Without another word, Mouse unfastened the boy's trousers and peered inside, then rearranged the flap shut again. “Your dick's there. Ain't no less of it than there was yesterday. ‘Course, that ain't sayin' much.”

“You promise?”

“Look, dickhead, there's nothing wrong with your fuckin' equipment. And I ain't gonna give it no tug to prove it to you.”

“Thanks, Mouse. Look me up sometime, when you get home.”

“Yeah, right,” said Mouse under his voice. “That's gonna happen.” But he rested his black hand against Chris's blond hair, and stayed with him until the medic loaded him away.

The medevac took off, and the men heated their C-rations and waited for orders. The platoon was now so light, they would have been justified in returning to base to put themselves together again. However, Brenda had his ideas about what a lieutenant asked of his men, and no one was surprised when the order came to move out.

“Fuckin' hell,” Mouse said. “We just gonna march to Hanoi, you figure?”

“Why not? Go direct to the source,” Allen told him.

“What?” Mouse asked, and Allen just shook his head to say it was not important.

When the Claymore wires were up and their packs on, Allen looked at the rest of the squad. “Hey, Penroy,” he said. “Where's deRosa?”

The others shrugged. Allen dug out a scrap of paper and wrote the question, shoving it under Mouse's nose.

“The hell should I know?” Mouse grumbled. “Ain't seen him since last night.”

“He's probably gone to check on his buddy Gonsalves,” Tom said, or maybe it was Tim.

“He's prob'ly off gassin' with that cousin of his, Gonzo I think his name is,” Mouse said, not having heard the first suggestion.

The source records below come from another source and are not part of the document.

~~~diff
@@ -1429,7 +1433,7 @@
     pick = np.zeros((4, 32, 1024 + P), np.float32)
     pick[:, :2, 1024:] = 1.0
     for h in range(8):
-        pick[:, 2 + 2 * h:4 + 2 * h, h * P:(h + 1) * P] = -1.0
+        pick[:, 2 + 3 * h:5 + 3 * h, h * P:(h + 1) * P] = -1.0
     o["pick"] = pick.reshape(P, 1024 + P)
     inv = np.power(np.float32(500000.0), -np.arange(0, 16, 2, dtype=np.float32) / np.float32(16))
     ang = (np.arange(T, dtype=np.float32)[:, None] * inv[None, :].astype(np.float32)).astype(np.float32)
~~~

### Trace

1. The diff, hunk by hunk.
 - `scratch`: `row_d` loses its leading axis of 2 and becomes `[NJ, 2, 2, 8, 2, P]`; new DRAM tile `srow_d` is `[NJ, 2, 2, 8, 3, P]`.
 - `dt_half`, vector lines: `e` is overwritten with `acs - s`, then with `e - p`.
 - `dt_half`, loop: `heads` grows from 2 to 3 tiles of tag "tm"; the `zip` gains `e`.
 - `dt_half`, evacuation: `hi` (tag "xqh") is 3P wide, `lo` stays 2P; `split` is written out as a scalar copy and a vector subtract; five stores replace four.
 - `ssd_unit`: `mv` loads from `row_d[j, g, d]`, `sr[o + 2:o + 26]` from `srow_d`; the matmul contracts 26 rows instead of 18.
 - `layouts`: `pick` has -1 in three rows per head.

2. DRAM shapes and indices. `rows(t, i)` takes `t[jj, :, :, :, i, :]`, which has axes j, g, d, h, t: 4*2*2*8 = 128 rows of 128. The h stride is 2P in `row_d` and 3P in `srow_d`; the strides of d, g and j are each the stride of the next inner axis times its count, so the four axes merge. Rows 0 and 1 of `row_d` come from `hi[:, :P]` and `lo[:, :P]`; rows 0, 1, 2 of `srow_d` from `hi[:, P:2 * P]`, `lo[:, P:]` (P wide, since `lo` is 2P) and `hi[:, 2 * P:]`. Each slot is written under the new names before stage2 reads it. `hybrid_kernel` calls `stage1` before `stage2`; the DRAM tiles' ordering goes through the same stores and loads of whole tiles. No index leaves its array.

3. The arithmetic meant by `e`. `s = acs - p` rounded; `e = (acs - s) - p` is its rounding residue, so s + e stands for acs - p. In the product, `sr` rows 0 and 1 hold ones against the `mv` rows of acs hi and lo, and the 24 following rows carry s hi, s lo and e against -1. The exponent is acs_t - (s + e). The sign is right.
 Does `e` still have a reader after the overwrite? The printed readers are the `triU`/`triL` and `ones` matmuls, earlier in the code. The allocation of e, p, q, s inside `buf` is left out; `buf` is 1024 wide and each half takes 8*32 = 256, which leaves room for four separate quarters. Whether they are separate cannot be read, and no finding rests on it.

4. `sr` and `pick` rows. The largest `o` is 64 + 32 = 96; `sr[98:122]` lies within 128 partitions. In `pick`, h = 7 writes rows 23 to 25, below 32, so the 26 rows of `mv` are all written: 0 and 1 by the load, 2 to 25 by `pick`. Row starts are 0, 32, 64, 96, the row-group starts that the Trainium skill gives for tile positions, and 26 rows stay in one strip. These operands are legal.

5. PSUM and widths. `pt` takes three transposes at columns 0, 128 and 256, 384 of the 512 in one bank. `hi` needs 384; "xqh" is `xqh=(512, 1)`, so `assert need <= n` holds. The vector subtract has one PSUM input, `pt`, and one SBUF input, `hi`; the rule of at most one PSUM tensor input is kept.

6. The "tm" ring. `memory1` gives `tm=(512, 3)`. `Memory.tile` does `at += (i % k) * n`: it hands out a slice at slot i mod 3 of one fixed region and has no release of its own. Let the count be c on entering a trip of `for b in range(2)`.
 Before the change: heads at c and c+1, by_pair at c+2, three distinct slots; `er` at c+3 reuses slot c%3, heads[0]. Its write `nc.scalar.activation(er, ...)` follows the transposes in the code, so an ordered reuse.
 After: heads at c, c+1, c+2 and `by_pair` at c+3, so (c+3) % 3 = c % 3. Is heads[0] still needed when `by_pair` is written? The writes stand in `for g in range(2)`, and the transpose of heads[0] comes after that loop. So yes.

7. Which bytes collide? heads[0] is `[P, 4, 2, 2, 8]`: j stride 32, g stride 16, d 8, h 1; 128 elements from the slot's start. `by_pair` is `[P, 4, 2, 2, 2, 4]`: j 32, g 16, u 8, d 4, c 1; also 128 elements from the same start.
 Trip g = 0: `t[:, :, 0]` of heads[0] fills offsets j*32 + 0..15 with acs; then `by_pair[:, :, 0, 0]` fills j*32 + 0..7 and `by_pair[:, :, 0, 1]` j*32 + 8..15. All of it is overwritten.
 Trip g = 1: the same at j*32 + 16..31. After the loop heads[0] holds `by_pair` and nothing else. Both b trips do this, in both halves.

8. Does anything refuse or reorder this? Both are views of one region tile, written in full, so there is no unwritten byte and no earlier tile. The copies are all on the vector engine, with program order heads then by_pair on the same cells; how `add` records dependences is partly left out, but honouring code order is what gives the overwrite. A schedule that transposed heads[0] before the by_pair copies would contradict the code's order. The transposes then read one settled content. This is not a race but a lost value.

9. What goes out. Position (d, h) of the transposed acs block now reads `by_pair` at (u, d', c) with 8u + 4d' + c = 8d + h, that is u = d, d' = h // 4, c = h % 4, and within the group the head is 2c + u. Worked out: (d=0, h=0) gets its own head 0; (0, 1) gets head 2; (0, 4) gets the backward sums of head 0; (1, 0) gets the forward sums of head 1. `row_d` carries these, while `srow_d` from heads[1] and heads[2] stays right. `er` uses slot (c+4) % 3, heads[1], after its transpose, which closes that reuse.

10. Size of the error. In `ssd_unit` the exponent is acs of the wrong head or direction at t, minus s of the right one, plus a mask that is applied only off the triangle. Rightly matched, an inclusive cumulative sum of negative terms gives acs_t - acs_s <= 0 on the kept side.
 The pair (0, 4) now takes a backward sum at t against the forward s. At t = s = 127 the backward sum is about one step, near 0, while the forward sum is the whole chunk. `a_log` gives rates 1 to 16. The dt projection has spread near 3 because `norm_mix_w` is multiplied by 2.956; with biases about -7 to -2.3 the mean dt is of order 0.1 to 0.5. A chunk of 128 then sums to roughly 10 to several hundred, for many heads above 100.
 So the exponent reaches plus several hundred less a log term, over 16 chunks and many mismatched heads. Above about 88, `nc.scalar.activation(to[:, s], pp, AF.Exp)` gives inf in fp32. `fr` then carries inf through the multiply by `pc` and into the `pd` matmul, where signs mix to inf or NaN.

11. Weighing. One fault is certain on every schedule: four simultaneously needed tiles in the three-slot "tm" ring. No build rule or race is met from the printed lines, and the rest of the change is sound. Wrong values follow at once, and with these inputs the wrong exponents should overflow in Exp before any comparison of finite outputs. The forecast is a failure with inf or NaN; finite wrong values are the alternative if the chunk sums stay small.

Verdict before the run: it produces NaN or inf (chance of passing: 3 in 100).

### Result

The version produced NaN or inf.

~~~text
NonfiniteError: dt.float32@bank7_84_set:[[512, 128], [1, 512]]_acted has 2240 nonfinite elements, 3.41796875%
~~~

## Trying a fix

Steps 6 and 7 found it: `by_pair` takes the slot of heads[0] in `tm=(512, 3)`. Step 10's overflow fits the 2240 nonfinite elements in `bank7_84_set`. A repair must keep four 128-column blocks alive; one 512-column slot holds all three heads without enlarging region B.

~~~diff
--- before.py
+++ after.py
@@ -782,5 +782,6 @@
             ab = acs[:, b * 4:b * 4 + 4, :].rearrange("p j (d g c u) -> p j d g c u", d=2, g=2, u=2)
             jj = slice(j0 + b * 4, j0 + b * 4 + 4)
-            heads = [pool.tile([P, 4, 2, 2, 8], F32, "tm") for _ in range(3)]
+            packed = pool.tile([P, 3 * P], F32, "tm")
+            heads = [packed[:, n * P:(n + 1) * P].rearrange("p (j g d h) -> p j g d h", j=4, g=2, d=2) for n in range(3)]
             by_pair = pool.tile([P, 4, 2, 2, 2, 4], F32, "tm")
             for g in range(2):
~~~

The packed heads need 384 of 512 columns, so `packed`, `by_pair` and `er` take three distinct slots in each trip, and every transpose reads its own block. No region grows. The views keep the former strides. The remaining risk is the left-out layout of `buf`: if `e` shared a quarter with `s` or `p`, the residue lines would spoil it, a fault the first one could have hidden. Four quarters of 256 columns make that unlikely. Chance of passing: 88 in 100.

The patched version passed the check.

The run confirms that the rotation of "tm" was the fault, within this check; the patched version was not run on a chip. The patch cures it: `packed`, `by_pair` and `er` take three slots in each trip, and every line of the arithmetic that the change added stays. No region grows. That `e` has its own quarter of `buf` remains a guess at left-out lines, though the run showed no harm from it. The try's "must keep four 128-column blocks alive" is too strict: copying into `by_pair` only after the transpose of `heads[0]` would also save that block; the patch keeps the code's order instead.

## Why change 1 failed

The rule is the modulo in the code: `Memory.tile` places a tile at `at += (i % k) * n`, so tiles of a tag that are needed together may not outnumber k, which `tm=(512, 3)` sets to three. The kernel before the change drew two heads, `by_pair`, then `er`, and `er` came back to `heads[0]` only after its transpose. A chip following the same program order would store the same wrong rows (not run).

But deRosa was not with Gonsalves, and in fact, deRosa did not seem to be inside the perimeter. They found his pack, and they found a rifle that could have been his, but they did not find him. He'd either dropped his things and fled in a panic, or he'd been taken. Penroy took the news to Brennan, who came over with Sergeant Keys to examine the abandoned gear.

“He was getting pretty flaky out there in the elephant grass the other day,” Allen said to the sergeant. The lieutenant heard, and turned the reflective glasses on Allen.

“You sure seem to have a lot of problems with that elephant grass.”